Font Awesome Icon Cleanup
The section headings in the resume theme include Font Awesome icon stacks:
<h2 class="section-title">
<span class="fa-stack fa-xs">
<i class="fas fa-circle fa-stack-2x"></i>
<i class="fas fa-user fa-stack-1x fa-inverse"></i>
</span>
Career Profile
</h2>
Pandoc converts these icon spans into LaTeX as { \emph{} \emph{} }, which renders as whitespace before the heading text — creating the appearance of indentation. Stripping the spans produces clean headings:
- '<span class="fa-stack[^"]*">.*?</span>'
Layout Flattening with Template CSS
While CSS display: none doesn’t work for hiding elements, Pandoc does respect some CSS for layout purposes when converting to DOCX. The resume theme uses CSS Grid with padding: 60px on the main content wrapper. Adding template CSS to flatten the layout helps produce cleaner output:
template:
css: >
.wrapper { display: block; padding: 0; margin: 0; }
.sidebar-wrapper { display: block; padding: 0; }
.main-wrapper { display: block; padding: 0; }
.section { margin-bottom: 10px; }
.section-title { font-size: 24px; font-weight: bold;
text-transform: uppercase; border-bottom: 2px solid #333;
padding-bottom: 4px; margin-bottom: 10px; }
Results
After all the cleanup, the output files dropped significantly:
| Metric | Before Cleanup | After Cleanup |
|---|---|---|
| PDF size | 1.2 MB | 273 KB |
| DOCX size | 659 KB | 79 KB |
| Build time | ~4 seconds | ~3.5 seconds |
The generated documents now contain:
- Name and tagline
- Email and phone number (only)
- Clean section headings without icon artifacts
- All resume content without sidebar noise
Both files are served from /resume/downloads/ and linked directly from the resume sidebar, staying current with every deploy.
What I’d Do Differently
Test against Jekyll 3.x from the start. The github-pages gem is one of the most common Jekyll deployment paths, and it pins to Jekyll 3.x. If your gemspec says jekyll >= 3.0, your CI matrix should include Jekyll 3.x.
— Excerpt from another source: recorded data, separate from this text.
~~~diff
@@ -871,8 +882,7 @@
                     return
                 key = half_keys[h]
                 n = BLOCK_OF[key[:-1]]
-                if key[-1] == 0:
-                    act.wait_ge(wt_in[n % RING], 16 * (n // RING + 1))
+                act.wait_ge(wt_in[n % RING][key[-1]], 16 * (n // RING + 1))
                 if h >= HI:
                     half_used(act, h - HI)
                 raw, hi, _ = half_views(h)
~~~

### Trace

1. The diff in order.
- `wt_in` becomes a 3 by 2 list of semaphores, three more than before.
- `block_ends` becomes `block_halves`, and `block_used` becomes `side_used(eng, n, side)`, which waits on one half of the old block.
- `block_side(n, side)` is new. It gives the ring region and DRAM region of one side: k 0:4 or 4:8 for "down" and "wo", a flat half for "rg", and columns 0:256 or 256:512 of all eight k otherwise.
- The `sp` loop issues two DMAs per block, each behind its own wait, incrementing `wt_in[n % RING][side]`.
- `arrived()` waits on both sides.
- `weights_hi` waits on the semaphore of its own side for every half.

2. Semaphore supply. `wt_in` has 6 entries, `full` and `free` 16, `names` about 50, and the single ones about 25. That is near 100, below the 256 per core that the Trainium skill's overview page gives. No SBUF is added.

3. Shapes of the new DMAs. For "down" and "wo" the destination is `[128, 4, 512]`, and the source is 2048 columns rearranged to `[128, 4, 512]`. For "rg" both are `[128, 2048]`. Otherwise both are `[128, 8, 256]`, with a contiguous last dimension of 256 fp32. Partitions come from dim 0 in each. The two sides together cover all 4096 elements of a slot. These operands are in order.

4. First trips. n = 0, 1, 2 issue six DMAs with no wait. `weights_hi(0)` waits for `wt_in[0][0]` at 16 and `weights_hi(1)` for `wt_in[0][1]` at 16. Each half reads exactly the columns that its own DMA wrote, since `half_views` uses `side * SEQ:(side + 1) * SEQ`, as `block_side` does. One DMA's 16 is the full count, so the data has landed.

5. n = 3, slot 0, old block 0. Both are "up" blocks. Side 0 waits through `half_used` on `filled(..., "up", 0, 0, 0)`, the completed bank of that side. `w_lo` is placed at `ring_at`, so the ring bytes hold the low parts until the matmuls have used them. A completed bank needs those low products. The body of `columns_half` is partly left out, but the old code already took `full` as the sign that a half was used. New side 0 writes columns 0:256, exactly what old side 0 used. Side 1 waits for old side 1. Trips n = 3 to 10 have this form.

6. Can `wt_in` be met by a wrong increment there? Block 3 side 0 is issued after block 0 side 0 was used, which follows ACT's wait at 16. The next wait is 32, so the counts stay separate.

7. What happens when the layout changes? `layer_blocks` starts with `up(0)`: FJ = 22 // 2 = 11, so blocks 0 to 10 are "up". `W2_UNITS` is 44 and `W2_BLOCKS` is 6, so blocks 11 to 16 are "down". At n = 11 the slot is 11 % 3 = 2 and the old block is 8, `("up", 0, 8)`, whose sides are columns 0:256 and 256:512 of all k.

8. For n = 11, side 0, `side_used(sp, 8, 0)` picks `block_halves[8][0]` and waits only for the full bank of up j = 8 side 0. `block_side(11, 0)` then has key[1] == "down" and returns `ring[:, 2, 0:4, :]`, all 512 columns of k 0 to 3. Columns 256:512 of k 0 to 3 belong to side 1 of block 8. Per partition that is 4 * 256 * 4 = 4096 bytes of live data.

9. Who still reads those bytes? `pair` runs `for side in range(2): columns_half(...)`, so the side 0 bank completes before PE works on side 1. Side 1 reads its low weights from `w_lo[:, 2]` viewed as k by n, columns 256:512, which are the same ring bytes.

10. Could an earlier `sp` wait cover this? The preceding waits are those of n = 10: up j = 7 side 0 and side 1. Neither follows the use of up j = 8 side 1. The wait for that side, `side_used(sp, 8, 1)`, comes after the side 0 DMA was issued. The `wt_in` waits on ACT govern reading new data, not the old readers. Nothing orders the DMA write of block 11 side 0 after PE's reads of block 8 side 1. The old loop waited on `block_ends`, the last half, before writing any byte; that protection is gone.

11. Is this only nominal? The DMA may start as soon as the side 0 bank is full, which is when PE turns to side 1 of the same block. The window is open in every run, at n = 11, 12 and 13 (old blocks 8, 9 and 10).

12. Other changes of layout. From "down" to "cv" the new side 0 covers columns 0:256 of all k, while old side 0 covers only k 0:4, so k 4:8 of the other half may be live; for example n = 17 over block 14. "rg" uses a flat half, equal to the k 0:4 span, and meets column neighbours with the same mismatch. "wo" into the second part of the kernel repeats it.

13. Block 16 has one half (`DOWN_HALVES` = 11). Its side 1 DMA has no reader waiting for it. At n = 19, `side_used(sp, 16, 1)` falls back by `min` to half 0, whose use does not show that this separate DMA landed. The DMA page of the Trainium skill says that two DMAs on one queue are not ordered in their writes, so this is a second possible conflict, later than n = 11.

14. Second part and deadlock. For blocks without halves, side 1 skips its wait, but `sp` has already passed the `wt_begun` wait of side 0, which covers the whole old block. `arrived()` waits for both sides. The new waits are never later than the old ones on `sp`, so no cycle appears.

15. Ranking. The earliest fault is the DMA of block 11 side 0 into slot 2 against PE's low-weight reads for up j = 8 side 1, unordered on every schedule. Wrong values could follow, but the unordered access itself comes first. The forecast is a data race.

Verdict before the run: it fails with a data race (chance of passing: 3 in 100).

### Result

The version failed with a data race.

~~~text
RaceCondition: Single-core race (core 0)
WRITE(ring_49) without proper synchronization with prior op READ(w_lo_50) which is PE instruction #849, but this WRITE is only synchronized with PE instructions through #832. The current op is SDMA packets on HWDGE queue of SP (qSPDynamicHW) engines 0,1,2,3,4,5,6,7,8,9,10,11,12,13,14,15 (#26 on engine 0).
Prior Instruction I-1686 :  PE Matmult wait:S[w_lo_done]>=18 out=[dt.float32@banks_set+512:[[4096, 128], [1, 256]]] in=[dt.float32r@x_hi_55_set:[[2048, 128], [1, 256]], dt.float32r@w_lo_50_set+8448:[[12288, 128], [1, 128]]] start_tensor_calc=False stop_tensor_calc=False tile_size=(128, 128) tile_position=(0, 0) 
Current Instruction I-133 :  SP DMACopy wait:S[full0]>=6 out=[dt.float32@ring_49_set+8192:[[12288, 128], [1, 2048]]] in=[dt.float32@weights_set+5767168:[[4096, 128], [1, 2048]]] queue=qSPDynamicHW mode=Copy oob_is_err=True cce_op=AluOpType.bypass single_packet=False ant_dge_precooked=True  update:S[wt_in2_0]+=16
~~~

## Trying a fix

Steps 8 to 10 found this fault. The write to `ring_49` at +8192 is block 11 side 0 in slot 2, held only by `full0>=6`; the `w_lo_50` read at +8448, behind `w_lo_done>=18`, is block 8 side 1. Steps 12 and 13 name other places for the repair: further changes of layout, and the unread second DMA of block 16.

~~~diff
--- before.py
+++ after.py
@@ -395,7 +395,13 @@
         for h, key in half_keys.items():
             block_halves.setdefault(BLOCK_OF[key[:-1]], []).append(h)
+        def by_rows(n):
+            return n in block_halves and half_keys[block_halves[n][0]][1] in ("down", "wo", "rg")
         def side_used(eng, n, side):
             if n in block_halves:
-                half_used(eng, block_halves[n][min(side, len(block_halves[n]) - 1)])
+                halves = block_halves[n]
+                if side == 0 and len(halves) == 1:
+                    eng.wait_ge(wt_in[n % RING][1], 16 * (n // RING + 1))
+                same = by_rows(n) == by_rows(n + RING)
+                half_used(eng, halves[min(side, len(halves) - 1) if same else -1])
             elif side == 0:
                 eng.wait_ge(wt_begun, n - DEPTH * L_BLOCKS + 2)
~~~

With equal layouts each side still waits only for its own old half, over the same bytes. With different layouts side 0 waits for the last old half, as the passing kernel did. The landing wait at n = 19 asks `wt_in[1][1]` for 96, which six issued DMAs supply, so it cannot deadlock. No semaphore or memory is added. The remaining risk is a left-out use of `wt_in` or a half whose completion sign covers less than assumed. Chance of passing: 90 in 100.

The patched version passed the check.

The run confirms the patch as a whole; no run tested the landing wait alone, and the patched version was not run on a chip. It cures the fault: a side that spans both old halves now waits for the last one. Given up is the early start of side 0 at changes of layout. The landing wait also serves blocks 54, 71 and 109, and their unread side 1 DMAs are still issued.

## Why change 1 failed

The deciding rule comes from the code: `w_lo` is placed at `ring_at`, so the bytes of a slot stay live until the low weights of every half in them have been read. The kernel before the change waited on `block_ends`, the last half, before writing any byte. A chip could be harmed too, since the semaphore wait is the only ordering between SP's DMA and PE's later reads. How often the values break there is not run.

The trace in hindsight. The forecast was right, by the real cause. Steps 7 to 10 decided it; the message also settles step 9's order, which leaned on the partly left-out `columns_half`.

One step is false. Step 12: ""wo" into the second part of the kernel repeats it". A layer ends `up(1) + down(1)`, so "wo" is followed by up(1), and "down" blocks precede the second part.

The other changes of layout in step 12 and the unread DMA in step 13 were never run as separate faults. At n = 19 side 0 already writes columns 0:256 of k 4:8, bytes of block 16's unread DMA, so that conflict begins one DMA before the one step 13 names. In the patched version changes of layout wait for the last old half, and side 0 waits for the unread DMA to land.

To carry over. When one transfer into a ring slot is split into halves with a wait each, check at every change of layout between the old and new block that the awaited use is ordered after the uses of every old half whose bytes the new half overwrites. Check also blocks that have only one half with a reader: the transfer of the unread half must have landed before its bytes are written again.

Deep-merge nested configuration hashes. Ruby’s Hash#merge is shallow. Any nested hash in your defaults will be completely replaced if the user provides a partial override. Either deep-merge or nil-guard every nested access.
Apply processing steps in the shared pipeline. If cleanup, transformation, or validation should apply to all output formats, don’t put it in a format-specific method. It’s easy to add a feature to PDF generation and forget that DOCX needs it too.
Don’t assume CSS works with Pandoc. Pandoc’s HTML parser reads structure, not rendered output. CSS display: none is invisible to it. If you need to remove content from Pandoc’s input, strip it from the HTML before conversion.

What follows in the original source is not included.